Подписание конвенции не снимет все проблемы и споры пяти прикаспийских государств – слишком много их успели накопить, считает дагестанский экономист Маир Пашаев.
В регионе заявлены три конкурирующих за финансирование мегапроекта: российский транспортный коридор «Север – Юг», Транскаспийский газопровод из Туркменистана и Казахстана в Азербайджан и далее в Европу, а также инициатива Китая – мост через Каспий из Казахстана в Азербайджан.
Что же касается увеличения добычи нефти российскими компаниями на Каспии, то сейчас, по мнению Пашаева, не самая благоприятная ситуация для новых инвестиций, к тому же у них пока есть альтернативные начатые проекты с более крупными месторождениями нефти и газа.
Единственным стопроцентно реальным российским мегапроектом в регионе пока выступает начавшееся в апреле перебазирование Каспийской флотилии из Астрахани в дагестанский Каспийск.
Начальный график передислокации был заявлен Минобороны прошлой осенью: первый этап строительства мест базирования кораблей будет завершен уже в 2019 году.
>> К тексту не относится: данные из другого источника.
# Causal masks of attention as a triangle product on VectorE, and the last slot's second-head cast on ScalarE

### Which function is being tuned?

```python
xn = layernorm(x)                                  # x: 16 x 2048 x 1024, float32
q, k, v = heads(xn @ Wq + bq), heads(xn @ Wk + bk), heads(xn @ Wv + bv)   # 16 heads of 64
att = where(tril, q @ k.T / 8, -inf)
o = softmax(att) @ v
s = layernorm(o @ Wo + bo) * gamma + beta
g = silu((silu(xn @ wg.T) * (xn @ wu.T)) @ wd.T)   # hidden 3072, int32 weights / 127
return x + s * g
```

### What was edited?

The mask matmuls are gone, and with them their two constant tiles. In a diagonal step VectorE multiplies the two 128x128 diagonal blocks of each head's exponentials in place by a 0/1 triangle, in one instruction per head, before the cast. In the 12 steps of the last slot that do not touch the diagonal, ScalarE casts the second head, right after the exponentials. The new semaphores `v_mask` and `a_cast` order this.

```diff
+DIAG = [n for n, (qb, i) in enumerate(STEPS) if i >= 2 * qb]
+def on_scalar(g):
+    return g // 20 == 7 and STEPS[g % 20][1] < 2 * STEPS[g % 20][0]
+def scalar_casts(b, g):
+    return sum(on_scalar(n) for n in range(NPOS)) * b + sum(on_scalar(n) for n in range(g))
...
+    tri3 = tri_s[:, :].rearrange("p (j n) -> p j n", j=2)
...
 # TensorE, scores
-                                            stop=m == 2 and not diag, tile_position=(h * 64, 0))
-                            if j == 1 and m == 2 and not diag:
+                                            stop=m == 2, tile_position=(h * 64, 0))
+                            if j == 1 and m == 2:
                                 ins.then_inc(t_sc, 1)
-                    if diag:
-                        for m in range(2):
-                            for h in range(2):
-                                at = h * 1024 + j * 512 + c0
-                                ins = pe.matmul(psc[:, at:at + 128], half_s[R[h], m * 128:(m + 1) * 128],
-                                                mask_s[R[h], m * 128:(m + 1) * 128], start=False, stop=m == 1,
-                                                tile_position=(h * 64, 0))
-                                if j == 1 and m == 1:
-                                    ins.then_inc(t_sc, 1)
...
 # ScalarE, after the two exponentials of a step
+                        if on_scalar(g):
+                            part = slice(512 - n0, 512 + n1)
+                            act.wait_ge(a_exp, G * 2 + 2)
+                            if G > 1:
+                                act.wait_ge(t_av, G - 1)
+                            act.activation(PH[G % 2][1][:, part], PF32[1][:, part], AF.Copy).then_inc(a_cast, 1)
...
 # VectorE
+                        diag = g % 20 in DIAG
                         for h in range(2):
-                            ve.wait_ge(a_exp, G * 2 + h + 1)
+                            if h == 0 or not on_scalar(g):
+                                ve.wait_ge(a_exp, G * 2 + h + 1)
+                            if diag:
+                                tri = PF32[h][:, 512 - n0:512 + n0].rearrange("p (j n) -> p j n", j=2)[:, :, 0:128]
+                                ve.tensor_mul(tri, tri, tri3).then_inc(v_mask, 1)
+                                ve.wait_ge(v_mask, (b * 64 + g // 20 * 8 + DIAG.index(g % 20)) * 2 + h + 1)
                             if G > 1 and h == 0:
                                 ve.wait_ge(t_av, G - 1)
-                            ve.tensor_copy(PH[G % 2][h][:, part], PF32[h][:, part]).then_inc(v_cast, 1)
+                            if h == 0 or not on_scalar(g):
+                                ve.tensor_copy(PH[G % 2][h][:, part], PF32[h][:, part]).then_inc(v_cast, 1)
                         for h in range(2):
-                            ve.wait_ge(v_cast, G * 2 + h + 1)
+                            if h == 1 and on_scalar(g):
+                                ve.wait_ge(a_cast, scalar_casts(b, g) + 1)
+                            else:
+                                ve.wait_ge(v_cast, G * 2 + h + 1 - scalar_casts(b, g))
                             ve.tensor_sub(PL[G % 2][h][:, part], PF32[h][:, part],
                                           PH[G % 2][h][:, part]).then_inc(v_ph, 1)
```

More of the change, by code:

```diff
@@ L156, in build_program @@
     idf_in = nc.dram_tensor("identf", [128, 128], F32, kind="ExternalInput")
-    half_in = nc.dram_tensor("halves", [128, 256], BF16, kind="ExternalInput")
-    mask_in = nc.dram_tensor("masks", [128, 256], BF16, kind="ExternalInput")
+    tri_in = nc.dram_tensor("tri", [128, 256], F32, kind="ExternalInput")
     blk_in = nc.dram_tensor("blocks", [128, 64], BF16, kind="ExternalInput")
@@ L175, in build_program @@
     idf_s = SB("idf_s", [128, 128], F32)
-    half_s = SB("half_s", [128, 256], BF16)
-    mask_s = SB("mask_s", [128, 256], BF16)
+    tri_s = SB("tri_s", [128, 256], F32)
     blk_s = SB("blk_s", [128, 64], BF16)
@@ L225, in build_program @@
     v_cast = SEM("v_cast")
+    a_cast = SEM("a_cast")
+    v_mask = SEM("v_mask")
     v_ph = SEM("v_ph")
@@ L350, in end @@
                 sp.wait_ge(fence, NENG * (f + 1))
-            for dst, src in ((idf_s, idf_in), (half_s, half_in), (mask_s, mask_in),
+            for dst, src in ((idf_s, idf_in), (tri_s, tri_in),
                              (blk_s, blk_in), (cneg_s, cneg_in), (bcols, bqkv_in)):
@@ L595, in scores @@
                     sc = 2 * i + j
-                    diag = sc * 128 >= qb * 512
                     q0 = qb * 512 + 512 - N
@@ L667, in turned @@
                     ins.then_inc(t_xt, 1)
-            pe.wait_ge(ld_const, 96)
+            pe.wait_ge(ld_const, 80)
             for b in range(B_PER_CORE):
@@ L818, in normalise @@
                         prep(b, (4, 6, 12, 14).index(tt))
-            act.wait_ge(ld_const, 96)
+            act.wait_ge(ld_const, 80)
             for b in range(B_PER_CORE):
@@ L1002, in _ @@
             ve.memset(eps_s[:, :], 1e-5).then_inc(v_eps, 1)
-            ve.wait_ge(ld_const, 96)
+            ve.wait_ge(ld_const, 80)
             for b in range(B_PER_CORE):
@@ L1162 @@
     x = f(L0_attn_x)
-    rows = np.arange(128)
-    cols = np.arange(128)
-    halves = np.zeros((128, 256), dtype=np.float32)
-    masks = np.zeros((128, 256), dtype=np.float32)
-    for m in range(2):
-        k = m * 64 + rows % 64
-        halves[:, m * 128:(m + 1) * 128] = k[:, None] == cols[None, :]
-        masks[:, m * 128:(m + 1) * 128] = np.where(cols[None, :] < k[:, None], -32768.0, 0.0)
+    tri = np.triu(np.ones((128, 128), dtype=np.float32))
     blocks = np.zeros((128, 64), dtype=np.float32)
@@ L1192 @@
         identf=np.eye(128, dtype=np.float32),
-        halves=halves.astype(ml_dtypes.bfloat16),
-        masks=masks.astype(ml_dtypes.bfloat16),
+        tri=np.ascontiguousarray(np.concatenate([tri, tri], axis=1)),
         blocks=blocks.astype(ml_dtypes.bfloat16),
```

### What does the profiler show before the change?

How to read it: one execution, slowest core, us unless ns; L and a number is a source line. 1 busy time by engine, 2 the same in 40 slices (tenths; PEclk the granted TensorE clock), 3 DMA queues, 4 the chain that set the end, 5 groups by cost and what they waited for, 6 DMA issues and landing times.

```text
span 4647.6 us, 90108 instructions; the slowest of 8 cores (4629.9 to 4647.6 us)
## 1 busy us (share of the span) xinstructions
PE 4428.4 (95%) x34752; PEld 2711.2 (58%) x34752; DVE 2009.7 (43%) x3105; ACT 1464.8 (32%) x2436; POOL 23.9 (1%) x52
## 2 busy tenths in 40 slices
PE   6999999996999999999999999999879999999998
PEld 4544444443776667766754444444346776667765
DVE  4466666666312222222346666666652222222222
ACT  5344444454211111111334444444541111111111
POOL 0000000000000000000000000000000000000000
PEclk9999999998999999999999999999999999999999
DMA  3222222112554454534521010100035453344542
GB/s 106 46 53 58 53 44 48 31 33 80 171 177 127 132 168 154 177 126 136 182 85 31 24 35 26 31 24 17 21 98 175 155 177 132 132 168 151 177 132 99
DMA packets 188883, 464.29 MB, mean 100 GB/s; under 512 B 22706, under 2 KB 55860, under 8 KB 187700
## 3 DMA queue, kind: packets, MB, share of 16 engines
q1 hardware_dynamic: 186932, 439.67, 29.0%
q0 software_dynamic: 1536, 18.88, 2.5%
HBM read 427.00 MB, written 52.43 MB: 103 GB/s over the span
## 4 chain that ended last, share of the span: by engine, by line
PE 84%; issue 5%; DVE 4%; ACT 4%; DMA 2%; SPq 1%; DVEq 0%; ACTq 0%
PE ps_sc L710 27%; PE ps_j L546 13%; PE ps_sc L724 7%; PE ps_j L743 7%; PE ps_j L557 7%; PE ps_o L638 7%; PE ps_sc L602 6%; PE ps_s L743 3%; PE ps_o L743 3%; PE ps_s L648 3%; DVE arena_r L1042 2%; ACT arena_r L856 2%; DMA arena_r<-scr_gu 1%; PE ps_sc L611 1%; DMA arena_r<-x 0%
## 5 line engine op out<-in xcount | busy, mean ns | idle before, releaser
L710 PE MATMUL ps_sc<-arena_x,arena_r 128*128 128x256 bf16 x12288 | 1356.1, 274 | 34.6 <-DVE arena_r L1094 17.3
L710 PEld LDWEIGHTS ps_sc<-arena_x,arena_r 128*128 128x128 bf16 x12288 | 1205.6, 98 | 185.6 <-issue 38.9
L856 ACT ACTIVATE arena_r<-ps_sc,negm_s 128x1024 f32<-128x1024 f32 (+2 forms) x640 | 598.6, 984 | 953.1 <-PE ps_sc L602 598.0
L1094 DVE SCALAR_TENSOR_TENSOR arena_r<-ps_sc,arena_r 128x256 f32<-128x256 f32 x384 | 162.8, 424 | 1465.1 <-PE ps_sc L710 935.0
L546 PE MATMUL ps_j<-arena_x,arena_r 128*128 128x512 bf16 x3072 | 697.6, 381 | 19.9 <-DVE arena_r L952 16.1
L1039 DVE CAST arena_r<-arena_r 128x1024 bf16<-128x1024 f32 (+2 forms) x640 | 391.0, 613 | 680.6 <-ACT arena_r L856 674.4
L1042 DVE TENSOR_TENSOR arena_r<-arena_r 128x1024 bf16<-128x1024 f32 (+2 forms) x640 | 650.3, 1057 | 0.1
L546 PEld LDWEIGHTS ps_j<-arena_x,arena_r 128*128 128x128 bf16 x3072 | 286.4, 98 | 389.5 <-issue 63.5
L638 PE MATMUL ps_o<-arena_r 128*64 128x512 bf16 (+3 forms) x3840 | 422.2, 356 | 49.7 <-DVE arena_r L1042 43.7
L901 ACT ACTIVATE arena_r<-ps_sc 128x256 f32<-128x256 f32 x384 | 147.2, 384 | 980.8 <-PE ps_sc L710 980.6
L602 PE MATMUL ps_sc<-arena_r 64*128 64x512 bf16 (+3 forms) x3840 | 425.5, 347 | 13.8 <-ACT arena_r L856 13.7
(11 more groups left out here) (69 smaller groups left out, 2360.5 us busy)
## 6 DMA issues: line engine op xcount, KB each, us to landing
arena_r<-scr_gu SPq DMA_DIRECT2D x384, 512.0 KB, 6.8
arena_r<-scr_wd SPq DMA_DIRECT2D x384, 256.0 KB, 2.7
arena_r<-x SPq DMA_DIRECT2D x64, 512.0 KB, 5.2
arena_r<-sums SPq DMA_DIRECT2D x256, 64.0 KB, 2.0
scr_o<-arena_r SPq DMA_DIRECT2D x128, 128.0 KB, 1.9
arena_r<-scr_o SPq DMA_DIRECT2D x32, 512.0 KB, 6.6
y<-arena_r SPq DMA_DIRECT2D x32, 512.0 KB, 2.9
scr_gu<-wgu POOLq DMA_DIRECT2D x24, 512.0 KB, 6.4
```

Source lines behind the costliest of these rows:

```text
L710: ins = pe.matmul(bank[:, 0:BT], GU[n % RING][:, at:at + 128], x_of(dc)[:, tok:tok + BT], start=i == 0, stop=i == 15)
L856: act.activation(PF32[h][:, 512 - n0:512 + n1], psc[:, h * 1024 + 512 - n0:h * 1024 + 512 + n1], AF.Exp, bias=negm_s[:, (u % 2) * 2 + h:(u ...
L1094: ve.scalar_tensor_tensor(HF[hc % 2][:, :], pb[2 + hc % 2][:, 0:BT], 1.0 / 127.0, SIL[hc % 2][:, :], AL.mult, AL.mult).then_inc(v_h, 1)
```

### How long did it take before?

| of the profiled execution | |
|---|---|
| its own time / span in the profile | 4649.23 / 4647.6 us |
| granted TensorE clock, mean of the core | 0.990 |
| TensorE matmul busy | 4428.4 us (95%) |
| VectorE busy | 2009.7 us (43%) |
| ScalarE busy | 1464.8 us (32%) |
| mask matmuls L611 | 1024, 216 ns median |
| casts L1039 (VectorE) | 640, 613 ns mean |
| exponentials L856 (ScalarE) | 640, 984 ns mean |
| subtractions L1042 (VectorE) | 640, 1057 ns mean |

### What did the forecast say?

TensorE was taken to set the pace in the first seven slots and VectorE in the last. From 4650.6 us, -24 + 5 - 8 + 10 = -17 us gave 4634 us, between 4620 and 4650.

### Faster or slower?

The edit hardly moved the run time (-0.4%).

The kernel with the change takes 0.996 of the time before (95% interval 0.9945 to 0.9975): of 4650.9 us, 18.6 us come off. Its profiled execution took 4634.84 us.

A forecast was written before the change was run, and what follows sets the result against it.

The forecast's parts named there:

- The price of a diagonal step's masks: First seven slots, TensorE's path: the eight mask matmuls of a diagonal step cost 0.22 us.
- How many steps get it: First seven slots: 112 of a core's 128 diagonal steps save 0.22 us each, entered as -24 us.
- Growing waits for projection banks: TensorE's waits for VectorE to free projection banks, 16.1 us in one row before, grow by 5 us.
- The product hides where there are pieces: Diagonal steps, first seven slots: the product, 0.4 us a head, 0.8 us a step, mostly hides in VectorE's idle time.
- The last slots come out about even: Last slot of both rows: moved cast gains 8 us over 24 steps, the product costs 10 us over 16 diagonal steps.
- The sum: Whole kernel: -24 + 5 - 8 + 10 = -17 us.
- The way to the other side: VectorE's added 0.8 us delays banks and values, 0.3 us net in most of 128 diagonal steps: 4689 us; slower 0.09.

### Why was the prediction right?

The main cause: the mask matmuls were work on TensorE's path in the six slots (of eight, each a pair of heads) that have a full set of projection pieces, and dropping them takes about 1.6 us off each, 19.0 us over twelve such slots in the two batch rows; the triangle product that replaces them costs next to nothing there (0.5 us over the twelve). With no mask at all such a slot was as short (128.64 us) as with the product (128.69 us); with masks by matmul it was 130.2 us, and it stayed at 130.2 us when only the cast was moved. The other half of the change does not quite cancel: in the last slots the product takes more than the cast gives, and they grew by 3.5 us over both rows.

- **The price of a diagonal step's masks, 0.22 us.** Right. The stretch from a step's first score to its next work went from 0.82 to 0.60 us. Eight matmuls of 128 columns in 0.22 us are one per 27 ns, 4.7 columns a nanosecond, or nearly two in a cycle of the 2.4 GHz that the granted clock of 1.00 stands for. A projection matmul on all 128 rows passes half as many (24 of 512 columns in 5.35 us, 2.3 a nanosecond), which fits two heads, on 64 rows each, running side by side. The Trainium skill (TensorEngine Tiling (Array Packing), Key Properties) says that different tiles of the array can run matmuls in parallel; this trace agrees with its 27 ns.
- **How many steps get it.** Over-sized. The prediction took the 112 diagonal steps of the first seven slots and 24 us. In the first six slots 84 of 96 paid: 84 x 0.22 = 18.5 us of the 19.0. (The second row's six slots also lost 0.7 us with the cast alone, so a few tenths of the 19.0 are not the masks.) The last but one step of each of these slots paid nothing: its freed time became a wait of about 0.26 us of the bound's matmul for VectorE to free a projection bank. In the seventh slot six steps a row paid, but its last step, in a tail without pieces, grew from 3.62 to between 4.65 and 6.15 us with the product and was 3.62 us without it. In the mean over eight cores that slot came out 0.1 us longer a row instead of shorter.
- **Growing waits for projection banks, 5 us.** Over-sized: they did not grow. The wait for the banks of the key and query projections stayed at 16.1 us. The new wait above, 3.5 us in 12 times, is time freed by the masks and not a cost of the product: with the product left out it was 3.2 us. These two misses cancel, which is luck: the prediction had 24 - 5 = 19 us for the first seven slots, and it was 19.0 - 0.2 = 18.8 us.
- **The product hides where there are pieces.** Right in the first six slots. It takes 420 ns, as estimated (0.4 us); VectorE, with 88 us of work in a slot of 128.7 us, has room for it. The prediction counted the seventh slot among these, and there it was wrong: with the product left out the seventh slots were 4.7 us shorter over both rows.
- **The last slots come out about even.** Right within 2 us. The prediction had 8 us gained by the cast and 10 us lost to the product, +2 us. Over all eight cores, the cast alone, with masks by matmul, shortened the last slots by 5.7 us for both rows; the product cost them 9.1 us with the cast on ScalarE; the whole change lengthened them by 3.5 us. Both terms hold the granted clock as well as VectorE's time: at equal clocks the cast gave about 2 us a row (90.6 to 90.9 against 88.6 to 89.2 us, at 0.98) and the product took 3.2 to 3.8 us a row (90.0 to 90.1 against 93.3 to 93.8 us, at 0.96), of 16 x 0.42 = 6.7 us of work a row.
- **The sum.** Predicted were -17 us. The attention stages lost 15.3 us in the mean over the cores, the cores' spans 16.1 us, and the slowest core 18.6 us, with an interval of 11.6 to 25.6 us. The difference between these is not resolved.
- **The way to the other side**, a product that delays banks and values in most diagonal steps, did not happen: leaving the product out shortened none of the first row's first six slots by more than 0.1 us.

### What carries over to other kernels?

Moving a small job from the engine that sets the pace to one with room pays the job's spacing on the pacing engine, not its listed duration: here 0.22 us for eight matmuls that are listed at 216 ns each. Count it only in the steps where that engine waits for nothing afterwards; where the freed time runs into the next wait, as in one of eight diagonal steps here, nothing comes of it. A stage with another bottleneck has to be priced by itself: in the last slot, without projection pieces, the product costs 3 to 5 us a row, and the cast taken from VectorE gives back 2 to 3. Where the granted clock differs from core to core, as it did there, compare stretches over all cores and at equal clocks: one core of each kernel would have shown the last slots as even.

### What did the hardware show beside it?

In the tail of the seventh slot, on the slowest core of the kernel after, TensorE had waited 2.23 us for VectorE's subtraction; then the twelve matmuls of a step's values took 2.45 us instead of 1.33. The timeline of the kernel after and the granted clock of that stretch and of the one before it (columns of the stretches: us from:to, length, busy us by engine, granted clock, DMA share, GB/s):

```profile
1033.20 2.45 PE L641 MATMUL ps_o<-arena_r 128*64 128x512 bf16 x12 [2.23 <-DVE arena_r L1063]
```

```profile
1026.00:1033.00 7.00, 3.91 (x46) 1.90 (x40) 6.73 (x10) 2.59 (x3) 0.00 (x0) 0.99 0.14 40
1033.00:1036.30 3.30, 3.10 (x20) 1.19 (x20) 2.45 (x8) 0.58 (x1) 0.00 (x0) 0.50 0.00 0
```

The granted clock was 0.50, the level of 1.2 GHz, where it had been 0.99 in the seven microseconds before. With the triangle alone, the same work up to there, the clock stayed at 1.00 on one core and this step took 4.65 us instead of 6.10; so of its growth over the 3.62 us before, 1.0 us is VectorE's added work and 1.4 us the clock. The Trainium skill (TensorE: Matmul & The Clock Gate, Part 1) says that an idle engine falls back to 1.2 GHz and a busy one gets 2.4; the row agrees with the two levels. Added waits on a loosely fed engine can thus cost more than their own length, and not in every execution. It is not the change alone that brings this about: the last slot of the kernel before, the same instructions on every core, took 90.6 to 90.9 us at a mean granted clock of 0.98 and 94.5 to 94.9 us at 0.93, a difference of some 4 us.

В Дагестане рассчитывают, что эффект от этого ощутят не только военные. В перспективе перебазирование флотилии может создать тысячи рабочих мест, привести к возвращению в Дагестан русскоязычного населения как одного из главных факторов укрепления российской государственности на Кавказе и обеспечить приток высококвалифицированных специалистов, которые с закрытием объектов ВПК в республике после распада СССР были вынуждены переехать в другие города России в поисках работы по своей специальности, полагает Ланда. Кроме того, Владимир Васильев уже заявил о планах создания в Дагестане судоремонтной базы и открытия филиала военно-морского училища им. Нахимова. Вопросы же, связанные с освоением дагестанского шельфа и перевалкой нефти через Махачкалу, похоже, будут решаться после того, как Васильев в сентябре будет избран главой Дагестана на постоянной основе.